We must, therefore, not be surprised if we do not immediately discover the vestiges of the people of ten, fifteen, or twenty thousand years ago. With an ephemeral architecture (which, as we have seen, is all that a highly populous and long civilized race actually possess), the sites of vast cities may have become entirely lost to recollection in a few thousands of years from natural decay, and how much more so would this be the case if, as we may reasonably argue, minor cataclysms have intervened, such as local inundations, earthquakes, deposition of volcanic ashes from even distant sources, the spread of sandy deserts, destruction of life by exceptionally deadly pestilence, by miasma, or by the outpour of sulphurous fumes.
We have shown in another chapter how the process of extinction of species continues to the present day, and from the nature of this process we may deduce that the number of species which became extinct during the four or five thousand years preceding the era of exact history must have been considerable.
The less remarkable of these would expire unnoticed; and only those distinguished by their size, ferocity, and dangerous qualities, or by some striking peculiarity, would leave their impress on the mythology of their habitat. Their exact history would be lost as the cities of their epoch crumbled away, and during the passage through dark ages of the people of their period and their descendants, and by conquest or catastrophes such as we have referred to elsewhere; while the slow dispersion which appears to have obtained among all nations would render the record of their qualities the more confused as the myth which embalmed it spread in circling waves farther and farther from its original centre.
Amongst the most fell destroyer both of species and of their history must have been the widespread, although not universal, inundation known as the Biblical Deluge; a deluge which we think the evidence given in the foregoing pages, and gathered from divers nations, justifies us in believing to have really taken place, and not to be, as mythologists claim, a mere ether myth. As to its date, allowance being made for trifling errors, there is no reason for disputing the computation of Jewish chronology, especially as that is closely confirmed by the entirely independent testimony of Chinese history.

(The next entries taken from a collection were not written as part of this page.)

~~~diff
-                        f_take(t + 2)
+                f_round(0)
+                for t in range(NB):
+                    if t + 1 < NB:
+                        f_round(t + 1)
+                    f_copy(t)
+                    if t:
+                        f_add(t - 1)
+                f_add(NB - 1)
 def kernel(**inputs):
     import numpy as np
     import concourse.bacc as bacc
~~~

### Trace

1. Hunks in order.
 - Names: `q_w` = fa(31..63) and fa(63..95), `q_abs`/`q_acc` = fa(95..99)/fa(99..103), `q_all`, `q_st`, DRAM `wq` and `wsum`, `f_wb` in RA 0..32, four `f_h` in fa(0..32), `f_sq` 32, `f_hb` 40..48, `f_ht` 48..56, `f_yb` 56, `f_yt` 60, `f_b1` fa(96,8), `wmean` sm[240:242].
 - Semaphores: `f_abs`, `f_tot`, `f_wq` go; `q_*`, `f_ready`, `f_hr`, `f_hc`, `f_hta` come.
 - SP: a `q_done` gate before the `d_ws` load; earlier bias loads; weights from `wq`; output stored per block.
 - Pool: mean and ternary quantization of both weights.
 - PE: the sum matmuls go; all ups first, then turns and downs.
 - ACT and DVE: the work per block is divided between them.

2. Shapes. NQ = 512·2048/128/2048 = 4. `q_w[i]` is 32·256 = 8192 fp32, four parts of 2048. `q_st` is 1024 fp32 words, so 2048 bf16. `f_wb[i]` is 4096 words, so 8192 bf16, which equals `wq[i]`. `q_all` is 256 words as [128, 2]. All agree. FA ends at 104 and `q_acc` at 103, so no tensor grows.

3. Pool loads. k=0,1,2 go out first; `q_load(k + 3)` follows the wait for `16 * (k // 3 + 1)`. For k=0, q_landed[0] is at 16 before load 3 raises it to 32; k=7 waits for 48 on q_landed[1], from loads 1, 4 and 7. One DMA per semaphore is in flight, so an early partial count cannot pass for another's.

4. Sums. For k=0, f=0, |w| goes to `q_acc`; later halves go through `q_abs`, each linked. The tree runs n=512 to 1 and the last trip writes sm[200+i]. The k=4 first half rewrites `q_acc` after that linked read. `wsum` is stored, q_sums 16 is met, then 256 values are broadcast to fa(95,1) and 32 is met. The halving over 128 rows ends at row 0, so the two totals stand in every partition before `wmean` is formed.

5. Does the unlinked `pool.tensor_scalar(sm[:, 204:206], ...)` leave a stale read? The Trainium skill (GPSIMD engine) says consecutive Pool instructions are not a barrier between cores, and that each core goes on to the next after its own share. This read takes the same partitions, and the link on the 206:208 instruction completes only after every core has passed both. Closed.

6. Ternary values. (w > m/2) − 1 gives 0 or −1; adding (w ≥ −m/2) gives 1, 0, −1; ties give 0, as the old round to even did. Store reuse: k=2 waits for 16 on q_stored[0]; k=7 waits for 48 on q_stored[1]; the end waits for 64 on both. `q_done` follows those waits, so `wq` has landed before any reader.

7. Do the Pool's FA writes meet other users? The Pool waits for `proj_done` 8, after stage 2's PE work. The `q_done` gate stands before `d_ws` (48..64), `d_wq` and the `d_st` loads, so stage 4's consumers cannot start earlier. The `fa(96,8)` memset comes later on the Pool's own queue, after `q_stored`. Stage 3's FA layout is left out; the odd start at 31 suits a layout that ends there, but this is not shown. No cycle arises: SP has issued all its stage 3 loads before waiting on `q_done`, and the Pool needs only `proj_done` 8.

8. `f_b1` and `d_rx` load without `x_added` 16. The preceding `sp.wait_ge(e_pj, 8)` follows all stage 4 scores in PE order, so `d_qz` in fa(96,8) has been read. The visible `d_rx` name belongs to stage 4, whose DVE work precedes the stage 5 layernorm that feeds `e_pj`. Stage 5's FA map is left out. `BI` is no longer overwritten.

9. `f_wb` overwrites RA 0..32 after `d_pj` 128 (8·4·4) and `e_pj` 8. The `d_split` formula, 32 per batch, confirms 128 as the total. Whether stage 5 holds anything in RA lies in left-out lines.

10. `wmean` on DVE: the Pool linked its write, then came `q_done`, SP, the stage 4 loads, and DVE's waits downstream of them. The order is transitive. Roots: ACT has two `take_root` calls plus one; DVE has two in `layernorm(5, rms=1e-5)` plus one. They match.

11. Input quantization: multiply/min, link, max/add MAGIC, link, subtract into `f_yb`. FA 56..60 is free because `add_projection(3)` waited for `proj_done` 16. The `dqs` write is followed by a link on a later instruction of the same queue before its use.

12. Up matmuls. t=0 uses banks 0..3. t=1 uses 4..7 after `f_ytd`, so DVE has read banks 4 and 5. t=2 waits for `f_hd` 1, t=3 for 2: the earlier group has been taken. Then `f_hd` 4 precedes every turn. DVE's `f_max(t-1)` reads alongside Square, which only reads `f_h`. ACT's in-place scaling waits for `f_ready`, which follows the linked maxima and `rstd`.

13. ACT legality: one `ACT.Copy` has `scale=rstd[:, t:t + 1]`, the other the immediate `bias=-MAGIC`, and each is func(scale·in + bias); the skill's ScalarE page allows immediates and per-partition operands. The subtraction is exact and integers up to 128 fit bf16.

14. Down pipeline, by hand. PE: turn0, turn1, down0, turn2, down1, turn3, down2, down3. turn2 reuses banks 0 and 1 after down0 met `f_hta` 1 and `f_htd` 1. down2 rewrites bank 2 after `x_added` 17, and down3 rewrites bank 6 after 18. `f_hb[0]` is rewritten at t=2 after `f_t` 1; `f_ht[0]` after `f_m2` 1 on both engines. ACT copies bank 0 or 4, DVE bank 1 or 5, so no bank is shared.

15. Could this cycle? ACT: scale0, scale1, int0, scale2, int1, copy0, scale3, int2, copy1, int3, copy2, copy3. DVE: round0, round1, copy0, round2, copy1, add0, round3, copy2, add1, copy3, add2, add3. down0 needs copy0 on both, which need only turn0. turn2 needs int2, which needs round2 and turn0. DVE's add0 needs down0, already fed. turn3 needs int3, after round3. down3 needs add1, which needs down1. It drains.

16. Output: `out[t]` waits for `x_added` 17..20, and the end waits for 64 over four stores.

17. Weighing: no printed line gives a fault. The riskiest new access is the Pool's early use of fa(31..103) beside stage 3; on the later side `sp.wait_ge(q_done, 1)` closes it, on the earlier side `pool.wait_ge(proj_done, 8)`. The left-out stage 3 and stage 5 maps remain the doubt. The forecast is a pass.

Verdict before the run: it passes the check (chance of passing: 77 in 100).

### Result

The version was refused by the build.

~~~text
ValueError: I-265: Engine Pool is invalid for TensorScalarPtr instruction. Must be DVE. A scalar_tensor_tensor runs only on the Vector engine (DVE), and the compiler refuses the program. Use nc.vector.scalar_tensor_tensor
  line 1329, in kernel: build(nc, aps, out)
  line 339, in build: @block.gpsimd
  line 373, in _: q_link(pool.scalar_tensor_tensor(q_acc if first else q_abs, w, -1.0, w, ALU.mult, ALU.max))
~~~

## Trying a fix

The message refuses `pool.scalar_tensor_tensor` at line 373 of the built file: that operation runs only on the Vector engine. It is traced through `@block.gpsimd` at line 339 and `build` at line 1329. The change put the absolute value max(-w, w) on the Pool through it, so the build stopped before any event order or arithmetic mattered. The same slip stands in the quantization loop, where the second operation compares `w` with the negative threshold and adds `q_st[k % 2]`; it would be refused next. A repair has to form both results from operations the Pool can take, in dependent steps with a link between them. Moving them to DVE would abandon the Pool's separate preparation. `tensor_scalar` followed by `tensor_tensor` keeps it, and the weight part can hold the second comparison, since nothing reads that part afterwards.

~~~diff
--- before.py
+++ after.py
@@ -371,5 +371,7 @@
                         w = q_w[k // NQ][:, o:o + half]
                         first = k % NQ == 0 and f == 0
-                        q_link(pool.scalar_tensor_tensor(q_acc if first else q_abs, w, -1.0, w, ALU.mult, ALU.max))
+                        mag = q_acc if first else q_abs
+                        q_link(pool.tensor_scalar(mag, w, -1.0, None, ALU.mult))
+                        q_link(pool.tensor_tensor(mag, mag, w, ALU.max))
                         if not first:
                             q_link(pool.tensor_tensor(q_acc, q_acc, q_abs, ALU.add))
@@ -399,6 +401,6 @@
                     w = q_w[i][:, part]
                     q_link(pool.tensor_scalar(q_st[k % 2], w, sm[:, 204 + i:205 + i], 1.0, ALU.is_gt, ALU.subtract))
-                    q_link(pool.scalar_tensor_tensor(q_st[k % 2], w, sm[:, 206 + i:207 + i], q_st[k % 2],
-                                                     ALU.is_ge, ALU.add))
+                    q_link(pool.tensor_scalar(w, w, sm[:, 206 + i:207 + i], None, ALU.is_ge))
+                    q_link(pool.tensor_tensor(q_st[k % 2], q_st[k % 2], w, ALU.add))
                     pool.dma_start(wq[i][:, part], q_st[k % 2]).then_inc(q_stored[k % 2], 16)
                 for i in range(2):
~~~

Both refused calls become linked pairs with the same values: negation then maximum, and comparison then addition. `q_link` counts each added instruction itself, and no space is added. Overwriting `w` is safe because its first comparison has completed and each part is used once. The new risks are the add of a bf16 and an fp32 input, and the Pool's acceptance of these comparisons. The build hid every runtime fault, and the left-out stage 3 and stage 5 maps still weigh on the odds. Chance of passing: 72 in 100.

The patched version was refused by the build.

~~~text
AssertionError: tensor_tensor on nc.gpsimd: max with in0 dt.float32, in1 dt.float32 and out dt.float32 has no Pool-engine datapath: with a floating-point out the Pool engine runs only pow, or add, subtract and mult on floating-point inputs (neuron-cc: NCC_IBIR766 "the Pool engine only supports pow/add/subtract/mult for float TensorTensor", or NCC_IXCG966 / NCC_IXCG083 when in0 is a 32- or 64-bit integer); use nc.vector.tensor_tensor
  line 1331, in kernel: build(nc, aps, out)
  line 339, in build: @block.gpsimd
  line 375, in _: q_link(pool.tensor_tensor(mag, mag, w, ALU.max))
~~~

This interposes a vast barrier between us and the knowledge of the past, a barrier round which we pass for a short distance at either end when we study the history of the two great streams of nations which have diverged from a common centre, the Chinese towards the East, the Accadian Chaldæans and Semites towards the West; a barrier which we may hope to surmount when we are able to discover and explore the lost cities of that common centre, with the treasures of art and literature which they must undoubtedly possess.
CHAPTER V.
ON THE TRANSLATION OF MYTHS BETWEEN THE OLD AND THE NEW WORLD.
Intercourse between various parts of the old world and the new was probably much more intimate even three or four thousand years ago than we, or at all events our immediate ancestors, have credited. The Deluge Tablets referred to in another chapter contain items from which we gather that sea-going vessels, well equipped and with skilled pilots, were in vogue in the time of Noah, and there is wanting no better proof of their seaworthiness than the fact that his particular craft was able to weather a long-continued tempest which would probably have sunk the greater part of those which keep the seas at the present time. The older Chinese classics make constant allusions to maritime adventure, and the discovery by Schliemann in ancient Troy[113] of vases with Chinese inscriptions confirms the notion that, at that date at least, commercial exchange was effected between these two widely-distant countries, either directly or by transfer through different entrepôts.